Justice des mineurs: L'Assemblée donne son feu vert au gouvernement pour réformer par ordonnance

AMENDEMENT La ministre de la Justice, Nicole Belloubet, avait créé la surprise en annonçant sa volonté de réformer le texte de la justice des mineurs par ordonnance...

20 Minutes avec AFP

— 

La ministre de la Justice Nicole Belloubet, le 3 octobre 2018 à l'Elysée.
La ministre de la Justice Nicole Belloubet, le 3 octobre 2018 à l'Elysée. — LUDOVIC MARIN / AFP

Feu vert de l’Assemblée nationale. L’hémicycle a autorisé, ce vendredi, le gouvernement à réformer par ordonnance le texte fondateur de la justice des mineurs, malgré les protestations des oppositions qui dénoncent un dessaisissement du Parlement.  La ministre de la Justice, Nicole Belloubet, avait créé la surprise mercredi en annonçant sa volonté de solliciter du Parlement une habilitation pour réformer l’ordonnance de 1945, en passant par le projet de réforme judiciaire en cours d’examen.

L’amendement de dernière minute habilitant le gouvernement à prendre une ordonnance a été adopté, ce vendredi, par 33 voix contre 18 et 1 abstention. Plus tôt dans la journée, Nicole Belloubet a tenté de désamorcer les critiques sur sa future réforme par ordonnance, en proposant aux parlementaires une forme de coproduction du texte et en assurant vouloir maintenir les fondamentaux de l’ordonnance de 1945.

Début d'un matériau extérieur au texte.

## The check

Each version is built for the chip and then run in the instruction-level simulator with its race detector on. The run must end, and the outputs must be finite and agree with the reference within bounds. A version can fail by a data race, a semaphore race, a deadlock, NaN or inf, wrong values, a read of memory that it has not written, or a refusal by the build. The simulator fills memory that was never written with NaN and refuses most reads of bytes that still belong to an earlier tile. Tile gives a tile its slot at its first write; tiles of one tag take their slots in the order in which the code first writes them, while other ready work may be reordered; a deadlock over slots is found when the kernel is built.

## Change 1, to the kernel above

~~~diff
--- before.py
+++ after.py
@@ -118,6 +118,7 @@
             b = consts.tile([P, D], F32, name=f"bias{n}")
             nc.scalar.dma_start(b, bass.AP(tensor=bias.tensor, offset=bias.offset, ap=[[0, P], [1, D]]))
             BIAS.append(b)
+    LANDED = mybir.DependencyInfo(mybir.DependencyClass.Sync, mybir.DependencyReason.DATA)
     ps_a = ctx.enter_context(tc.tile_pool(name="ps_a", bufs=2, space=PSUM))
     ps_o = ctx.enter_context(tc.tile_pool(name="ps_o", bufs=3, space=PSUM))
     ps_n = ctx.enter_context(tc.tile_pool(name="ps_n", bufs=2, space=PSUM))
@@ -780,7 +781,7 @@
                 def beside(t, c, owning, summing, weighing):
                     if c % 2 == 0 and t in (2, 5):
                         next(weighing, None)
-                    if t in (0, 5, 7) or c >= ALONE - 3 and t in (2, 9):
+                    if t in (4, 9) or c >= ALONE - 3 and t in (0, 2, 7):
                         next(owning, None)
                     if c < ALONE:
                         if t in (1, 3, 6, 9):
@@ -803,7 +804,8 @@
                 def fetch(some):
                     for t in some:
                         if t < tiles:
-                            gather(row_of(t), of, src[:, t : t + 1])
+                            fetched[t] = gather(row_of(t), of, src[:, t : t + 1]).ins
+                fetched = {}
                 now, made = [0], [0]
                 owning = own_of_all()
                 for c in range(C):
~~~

« Un coup de force » pour l’opposition

« J’ai entendu les inquiétudes et les incompréhensions de l’opposition sur le choix de la méthode », a assuré la garde des Sceaux dans l’hémicycle, au moment de défendre son amendement, dans le cadre de la réforme de la justice. Les députés des oppositions ont alors dénoncé un « dessaisissement », alors qu’une mission parlementaire de l’Assemblée sur la justice des mineurs est en cours et doit rendre ses conclusions le 6 décembre.

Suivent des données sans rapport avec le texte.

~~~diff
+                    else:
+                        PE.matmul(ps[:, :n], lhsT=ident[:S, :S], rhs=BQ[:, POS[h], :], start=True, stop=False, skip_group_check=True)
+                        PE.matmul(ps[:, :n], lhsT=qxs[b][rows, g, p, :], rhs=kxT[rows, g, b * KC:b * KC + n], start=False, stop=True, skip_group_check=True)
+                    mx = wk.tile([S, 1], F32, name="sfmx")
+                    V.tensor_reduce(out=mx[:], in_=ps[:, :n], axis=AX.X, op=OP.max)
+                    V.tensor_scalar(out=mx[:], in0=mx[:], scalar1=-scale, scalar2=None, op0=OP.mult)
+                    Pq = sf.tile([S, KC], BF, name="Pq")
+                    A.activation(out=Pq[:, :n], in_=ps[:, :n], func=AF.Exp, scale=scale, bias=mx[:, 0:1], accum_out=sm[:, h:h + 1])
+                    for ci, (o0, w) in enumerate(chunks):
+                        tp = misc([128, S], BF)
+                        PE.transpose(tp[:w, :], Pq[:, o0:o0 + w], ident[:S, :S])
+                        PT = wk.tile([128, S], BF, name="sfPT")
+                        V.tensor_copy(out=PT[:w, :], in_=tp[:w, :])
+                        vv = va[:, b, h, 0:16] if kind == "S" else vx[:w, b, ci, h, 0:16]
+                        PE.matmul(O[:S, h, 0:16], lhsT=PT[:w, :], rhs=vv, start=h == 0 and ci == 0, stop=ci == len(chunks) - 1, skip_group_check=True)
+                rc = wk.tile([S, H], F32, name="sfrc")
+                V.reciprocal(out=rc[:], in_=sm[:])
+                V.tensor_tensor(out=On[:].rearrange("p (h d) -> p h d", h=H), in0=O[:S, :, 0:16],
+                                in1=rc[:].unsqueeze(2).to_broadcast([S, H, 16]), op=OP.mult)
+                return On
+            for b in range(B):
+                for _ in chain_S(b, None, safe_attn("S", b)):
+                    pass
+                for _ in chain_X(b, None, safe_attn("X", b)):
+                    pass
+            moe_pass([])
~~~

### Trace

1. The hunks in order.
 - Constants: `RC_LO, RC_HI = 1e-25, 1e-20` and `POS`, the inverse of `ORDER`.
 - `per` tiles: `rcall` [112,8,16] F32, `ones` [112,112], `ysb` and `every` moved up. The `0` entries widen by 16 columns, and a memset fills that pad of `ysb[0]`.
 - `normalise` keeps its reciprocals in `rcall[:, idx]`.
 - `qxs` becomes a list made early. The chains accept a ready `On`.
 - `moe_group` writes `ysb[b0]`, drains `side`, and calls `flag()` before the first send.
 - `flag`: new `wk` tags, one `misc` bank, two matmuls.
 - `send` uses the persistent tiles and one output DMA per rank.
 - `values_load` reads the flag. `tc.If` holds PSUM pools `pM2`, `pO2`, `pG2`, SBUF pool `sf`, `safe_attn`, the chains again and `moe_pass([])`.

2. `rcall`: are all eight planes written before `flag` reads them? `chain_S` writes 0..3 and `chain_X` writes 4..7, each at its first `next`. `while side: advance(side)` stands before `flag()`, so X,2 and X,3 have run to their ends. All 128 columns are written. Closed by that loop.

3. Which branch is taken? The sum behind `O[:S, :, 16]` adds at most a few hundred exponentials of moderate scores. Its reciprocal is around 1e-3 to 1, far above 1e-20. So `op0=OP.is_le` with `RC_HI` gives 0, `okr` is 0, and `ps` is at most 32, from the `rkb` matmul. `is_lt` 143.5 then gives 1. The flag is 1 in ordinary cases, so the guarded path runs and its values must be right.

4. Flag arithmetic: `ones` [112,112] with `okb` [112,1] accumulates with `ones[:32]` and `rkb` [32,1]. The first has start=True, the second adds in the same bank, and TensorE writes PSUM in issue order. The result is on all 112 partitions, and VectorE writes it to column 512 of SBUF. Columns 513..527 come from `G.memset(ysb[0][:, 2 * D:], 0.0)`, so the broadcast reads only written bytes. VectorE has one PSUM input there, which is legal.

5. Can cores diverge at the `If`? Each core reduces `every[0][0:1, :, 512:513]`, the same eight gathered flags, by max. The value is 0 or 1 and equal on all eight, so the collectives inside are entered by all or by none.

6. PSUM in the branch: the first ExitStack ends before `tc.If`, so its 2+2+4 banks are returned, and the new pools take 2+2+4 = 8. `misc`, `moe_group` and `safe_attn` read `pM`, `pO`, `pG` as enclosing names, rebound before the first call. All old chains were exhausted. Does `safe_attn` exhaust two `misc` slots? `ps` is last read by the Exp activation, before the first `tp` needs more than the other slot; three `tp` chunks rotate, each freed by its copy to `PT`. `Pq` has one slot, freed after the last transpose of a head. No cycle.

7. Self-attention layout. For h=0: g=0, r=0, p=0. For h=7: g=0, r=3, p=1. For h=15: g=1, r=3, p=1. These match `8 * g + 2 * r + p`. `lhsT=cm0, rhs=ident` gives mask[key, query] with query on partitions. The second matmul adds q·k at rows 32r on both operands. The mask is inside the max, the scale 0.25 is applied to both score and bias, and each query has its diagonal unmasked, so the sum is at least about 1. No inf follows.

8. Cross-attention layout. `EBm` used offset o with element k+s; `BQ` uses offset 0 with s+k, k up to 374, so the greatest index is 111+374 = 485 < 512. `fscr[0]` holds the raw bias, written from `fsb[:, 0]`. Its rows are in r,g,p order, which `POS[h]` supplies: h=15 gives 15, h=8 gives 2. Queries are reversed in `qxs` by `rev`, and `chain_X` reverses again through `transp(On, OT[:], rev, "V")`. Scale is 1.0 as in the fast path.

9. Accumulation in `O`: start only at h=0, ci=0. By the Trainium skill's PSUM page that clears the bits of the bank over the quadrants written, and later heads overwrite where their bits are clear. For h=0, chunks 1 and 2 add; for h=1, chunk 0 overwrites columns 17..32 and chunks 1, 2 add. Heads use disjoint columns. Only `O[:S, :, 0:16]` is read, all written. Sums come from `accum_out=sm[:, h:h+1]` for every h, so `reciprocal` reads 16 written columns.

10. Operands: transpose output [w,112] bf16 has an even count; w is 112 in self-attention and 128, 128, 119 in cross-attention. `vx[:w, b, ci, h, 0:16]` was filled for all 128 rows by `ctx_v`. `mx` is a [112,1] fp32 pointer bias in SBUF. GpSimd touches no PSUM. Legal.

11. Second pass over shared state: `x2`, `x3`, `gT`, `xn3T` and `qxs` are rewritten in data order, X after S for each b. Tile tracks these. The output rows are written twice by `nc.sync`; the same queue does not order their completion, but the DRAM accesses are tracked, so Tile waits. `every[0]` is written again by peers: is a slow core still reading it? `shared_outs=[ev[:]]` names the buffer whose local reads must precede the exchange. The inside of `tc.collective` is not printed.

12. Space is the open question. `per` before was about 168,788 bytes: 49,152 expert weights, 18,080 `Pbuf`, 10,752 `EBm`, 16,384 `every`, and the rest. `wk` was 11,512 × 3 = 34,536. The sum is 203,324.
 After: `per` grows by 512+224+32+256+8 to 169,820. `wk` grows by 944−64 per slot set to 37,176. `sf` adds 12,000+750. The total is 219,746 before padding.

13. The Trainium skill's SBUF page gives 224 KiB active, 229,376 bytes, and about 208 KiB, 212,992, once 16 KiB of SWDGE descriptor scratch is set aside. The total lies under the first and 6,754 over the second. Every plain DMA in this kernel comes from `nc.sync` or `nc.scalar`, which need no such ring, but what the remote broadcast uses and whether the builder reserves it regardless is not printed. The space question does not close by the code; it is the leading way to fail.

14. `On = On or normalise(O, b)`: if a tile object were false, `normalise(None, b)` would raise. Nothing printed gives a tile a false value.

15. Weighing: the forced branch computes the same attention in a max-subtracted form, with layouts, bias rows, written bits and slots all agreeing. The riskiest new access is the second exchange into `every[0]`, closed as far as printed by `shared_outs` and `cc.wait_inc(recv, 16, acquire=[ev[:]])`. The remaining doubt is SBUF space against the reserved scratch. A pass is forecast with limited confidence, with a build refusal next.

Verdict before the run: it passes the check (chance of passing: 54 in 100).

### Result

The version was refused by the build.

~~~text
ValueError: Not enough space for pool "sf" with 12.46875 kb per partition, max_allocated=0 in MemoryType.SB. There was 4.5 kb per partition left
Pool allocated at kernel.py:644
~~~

Les professionnels ont eux dénoncé « un coup de force ». Indiquant que son ministère « travaille déjà depuis quelques mois » sur la justice des mineurs « avec des parlementaires et des professionnels », la ministre a expliqué qu’il ne lui paraissait pas opportun de reporter une fois de plus « la réforme nécessaire » de l’ordonnance de 1945, « en raison d’un calendrier parlementaire extrêmement chargé ».

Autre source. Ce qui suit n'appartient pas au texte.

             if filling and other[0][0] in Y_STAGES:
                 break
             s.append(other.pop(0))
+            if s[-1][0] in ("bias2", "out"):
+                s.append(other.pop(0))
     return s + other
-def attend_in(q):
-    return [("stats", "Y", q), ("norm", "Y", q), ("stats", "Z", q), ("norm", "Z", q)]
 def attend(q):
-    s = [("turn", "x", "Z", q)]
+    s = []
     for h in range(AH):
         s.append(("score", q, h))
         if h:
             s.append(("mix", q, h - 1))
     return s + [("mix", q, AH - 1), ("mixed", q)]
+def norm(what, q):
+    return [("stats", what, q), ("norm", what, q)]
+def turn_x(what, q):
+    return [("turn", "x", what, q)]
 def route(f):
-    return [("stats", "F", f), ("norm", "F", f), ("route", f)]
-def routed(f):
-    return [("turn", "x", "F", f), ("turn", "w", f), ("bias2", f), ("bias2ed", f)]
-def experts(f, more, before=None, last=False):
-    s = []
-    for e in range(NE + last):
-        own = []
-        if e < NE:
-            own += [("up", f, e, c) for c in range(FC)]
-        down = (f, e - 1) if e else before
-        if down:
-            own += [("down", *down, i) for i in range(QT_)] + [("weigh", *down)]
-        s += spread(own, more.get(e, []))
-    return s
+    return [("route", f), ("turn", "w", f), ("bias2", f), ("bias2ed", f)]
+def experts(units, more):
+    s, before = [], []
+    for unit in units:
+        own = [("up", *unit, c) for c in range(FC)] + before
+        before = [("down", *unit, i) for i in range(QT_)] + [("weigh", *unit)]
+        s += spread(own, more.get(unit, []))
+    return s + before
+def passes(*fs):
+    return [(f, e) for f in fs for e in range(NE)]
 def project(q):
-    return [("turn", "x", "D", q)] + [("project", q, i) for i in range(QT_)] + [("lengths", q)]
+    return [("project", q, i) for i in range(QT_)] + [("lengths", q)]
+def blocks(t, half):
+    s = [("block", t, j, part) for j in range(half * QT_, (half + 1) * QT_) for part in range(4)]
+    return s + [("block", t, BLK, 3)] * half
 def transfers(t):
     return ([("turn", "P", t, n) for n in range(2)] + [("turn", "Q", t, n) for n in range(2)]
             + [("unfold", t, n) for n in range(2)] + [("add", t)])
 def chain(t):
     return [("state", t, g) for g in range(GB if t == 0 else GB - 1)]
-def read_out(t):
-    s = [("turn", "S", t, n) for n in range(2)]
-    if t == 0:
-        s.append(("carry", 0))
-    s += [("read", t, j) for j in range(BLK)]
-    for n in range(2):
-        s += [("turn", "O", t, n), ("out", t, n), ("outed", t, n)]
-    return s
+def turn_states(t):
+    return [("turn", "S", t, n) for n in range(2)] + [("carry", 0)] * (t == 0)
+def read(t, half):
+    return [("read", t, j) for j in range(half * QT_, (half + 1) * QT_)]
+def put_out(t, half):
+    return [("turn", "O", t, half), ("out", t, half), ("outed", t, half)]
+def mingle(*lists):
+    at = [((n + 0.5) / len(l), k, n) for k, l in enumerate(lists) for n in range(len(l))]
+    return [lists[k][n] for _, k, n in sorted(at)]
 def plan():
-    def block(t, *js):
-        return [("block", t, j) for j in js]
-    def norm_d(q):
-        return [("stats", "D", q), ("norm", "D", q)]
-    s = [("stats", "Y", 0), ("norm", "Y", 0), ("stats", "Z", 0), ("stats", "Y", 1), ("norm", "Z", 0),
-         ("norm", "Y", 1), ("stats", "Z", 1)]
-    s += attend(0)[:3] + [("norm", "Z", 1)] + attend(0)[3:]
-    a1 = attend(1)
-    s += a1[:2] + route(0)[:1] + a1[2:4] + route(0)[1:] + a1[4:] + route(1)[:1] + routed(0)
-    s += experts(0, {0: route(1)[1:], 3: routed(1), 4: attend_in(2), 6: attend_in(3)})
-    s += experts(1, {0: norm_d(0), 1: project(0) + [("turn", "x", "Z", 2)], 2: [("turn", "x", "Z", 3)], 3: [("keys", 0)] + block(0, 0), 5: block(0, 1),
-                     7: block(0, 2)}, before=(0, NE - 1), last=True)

« Les principes essentiels de la justice des mineurs » ne seront pas remis en cause

Nicole Belloubet a assuré ne pas vouloir « remettre en cause les principes essentiels de la justice des mineurs ». « Je ne veux pas modifier l’âge de la majorité pénale » (atténuation de responsabilité pénale entre 16 et 18 ans), « je ne veux pas revenir sur la double vocation du juge des enfants » (juge des mineurs en danger et juge des mineurs délinquants)​ ni sur « la prééminence des mesures éducatives », a-t-elle lancé, comme un message pour rassurer les professionnels. Mais « la justice pénale doit être plus efficace », a-t-elle justifié, rappelant la lenteur et parfois l’absence des réponses pénales.

« Il me semble utile de simplifier la procédure pénale et de doter les professionnels d’un code cohérent et lisible », a-t-elle ajouté. La garde des Sceaux a proposé « la création d’un groupe de contact ou d’une délégation », composée de députés et de sénateurs, « pendant la phase d’élaboration de l’ordonnance ». La ministre a enfin proposé « de laisser un temps suffisant au Parlement pour pouvoir modifier l’ordonnance une fois que celle-ci aura été déposée ». « Je vous propose de ne faire entrer en vigueur ce texte qu’un an après son adoption en Conseil des ministres », a-t-elle dit.